◆ Your task
Range to reproduce from the entries below: the line with "8. Reload of", the line with "the exact end.", and every line in between. Give them exactly and give nothing else.

---

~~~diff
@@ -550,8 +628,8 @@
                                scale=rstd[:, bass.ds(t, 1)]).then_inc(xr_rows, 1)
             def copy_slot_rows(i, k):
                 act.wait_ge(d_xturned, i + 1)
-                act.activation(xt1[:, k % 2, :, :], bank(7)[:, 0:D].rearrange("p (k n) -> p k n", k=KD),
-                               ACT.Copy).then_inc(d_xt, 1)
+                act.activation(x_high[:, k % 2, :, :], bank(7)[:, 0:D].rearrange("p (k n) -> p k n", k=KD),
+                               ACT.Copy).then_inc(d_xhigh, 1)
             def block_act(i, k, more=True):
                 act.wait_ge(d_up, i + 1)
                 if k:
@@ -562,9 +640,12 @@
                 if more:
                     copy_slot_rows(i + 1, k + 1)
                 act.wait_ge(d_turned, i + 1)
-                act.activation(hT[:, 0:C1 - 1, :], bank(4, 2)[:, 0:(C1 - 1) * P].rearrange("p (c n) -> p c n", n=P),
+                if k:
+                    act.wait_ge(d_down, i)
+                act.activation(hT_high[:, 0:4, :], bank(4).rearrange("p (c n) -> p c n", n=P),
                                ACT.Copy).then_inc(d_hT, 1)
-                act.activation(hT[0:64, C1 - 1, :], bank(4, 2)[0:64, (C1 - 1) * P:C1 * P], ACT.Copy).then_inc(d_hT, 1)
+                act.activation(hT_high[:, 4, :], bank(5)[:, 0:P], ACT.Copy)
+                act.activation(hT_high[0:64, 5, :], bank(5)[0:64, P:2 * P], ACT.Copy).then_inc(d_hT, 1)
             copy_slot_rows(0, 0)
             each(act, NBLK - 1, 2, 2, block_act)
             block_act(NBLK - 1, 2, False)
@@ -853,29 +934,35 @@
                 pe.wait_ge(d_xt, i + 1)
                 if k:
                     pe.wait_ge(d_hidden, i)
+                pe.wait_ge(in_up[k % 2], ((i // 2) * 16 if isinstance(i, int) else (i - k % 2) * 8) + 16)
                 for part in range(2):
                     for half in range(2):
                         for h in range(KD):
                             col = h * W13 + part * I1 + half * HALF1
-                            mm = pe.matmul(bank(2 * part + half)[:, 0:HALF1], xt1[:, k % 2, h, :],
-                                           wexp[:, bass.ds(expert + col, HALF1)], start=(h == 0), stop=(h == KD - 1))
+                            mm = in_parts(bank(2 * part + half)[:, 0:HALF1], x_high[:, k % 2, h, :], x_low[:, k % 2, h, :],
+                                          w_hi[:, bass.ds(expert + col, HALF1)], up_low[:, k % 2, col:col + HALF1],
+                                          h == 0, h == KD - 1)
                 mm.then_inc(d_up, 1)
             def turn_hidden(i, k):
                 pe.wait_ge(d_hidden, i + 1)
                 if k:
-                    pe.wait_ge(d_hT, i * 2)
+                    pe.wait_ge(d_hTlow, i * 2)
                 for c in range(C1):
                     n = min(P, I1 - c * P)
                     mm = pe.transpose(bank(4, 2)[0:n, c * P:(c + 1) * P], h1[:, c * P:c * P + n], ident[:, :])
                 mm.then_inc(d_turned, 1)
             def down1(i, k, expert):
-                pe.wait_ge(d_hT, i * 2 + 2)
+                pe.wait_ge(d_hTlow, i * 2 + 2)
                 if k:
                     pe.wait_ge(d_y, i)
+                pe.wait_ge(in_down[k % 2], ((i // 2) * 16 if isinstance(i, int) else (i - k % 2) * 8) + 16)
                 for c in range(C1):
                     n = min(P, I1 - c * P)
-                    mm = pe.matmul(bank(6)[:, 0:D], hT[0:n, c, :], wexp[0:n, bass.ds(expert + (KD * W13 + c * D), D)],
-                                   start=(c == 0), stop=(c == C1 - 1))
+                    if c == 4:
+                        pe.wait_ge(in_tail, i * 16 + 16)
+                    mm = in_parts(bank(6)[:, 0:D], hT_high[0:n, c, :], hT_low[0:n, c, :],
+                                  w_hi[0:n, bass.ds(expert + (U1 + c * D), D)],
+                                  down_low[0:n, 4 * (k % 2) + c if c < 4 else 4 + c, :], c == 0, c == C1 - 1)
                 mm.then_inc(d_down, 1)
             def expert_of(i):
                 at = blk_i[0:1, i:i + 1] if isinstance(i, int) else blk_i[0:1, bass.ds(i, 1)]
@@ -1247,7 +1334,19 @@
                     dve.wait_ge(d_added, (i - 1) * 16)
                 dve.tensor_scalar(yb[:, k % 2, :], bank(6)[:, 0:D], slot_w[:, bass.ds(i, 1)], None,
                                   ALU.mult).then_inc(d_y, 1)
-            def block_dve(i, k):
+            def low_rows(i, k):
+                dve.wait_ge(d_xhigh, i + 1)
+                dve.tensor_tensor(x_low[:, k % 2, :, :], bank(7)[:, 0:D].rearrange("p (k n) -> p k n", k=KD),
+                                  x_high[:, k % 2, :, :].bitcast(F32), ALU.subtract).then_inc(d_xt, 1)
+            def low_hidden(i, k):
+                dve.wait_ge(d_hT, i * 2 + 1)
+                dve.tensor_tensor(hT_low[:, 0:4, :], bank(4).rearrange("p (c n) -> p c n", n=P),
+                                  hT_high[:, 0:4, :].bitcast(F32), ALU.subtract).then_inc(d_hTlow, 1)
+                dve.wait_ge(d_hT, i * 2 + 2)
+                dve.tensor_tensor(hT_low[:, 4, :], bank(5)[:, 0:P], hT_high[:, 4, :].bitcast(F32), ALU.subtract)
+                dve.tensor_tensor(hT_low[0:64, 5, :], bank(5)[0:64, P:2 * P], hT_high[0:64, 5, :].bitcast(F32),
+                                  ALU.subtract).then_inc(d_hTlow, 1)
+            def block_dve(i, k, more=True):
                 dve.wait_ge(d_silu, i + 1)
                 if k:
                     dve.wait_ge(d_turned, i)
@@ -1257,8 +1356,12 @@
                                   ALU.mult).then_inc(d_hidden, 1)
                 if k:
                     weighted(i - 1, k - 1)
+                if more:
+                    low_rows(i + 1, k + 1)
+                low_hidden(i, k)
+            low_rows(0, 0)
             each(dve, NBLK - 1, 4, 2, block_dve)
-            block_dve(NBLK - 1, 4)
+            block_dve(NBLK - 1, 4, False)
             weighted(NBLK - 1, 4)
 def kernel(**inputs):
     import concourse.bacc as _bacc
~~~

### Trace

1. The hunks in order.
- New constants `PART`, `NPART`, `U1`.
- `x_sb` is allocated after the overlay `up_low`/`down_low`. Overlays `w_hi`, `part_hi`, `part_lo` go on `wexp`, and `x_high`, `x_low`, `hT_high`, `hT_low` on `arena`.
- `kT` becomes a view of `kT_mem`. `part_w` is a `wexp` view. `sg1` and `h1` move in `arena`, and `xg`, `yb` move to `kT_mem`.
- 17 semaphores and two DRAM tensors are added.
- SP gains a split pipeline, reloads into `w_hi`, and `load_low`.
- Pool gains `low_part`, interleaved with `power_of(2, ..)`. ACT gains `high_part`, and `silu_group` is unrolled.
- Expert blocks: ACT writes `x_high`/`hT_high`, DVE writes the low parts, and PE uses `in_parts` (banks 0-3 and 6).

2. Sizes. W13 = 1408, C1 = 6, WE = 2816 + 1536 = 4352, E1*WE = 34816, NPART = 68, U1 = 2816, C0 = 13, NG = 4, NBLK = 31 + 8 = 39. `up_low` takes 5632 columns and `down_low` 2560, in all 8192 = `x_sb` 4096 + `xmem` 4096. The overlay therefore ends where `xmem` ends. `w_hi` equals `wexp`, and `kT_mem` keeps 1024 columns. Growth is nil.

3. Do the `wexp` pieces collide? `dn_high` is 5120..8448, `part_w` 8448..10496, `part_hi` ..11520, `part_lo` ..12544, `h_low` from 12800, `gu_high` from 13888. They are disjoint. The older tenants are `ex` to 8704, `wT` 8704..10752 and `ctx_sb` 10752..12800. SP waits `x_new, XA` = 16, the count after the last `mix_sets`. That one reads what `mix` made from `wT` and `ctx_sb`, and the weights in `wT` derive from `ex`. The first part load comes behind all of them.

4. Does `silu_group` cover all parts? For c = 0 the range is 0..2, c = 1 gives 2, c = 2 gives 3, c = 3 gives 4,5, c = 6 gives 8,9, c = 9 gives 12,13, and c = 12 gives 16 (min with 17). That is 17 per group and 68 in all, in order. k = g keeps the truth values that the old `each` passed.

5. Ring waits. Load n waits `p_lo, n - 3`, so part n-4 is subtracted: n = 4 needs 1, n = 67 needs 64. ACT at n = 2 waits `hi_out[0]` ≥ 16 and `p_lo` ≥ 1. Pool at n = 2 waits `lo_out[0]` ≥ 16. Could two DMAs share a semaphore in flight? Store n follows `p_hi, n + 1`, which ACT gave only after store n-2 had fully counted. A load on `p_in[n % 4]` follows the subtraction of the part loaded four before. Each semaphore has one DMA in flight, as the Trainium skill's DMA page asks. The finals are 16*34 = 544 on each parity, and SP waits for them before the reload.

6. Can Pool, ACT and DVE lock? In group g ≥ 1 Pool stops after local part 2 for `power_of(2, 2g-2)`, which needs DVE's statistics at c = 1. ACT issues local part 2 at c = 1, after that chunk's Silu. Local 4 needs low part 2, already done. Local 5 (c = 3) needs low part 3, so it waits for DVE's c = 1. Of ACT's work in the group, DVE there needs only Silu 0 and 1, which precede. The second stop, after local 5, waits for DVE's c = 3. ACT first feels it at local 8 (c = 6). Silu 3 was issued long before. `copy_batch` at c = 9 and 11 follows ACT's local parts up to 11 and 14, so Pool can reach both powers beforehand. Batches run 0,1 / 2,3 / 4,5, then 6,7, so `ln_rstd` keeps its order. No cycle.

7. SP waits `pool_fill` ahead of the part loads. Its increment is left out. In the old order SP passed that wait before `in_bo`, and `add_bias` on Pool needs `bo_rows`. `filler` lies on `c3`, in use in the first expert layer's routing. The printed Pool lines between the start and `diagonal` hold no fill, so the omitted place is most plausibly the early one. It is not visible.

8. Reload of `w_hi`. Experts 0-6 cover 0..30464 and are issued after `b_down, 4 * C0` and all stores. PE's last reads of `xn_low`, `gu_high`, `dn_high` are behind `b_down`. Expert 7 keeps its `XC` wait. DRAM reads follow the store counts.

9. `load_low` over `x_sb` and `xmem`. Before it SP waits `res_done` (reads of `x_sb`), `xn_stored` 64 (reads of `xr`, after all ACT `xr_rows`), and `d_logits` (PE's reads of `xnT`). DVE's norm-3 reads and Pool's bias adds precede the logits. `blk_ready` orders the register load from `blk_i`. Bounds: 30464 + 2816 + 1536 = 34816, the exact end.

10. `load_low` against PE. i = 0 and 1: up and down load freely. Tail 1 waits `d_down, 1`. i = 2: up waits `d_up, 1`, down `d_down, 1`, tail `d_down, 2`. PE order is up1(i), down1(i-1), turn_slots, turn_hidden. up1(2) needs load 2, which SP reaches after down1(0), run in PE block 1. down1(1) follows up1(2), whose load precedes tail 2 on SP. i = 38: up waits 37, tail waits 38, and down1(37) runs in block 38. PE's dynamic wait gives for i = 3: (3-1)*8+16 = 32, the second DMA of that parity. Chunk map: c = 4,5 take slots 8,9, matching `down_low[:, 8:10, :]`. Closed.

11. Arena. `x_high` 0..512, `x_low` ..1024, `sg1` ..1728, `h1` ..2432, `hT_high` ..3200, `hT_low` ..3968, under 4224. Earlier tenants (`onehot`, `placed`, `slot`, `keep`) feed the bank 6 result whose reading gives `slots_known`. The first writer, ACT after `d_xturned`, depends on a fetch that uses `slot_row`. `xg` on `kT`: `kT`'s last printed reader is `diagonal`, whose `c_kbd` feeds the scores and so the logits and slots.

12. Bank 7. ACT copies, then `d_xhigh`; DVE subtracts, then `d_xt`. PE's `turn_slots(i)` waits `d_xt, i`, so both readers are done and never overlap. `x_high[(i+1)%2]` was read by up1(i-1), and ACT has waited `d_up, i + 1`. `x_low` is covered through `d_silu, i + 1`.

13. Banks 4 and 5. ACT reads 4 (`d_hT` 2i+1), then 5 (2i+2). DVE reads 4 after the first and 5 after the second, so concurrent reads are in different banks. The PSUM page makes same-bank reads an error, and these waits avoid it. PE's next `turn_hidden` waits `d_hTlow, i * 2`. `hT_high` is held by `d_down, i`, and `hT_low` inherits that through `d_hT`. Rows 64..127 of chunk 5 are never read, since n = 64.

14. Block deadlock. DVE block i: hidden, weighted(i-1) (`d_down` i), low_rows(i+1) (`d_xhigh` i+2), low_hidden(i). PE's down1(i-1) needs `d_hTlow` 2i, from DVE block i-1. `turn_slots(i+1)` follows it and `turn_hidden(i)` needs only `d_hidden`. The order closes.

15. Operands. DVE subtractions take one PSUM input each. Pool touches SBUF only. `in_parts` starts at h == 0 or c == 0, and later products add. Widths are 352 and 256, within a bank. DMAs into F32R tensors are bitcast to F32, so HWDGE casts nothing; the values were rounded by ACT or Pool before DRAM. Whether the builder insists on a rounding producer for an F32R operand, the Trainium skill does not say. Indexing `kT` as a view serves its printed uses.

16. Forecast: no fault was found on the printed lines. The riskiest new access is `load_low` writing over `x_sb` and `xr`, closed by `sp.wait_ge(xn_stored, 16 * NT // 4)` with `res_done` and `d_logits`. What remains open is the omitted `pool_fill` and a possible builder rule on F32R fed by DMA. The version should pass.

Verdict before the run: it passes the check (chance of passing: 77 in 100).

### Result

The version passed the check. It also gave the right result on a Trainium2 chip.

---

◆ Task response
8. Reload of `w_hi`. Experts 0-6 cover 0..30464 and are issued after `b_down, 4 * C0` and all stores. PE's last reads of `xn_low`, `gu_high`, `dn_high` are behind `b_down`. Expert 7 keeps its `XC` wait. DRAM reads follow the store counts.

9. `load_low` over `x_sb` and `xmem`. Before it SP waits `res_done` (reads of `x_sb`), `xn_stored` 64 (reads of `xr`, after all ACT `xr_rows`), and `d_logits` (PE's reads of `xnT`). DVE's norm-3 reads and Pool's bias adds precede the logits. `blk_ready` orders the register load from `blk_i`. Bounds: 30464 + 2816 + 1536 = 34816, the exact end.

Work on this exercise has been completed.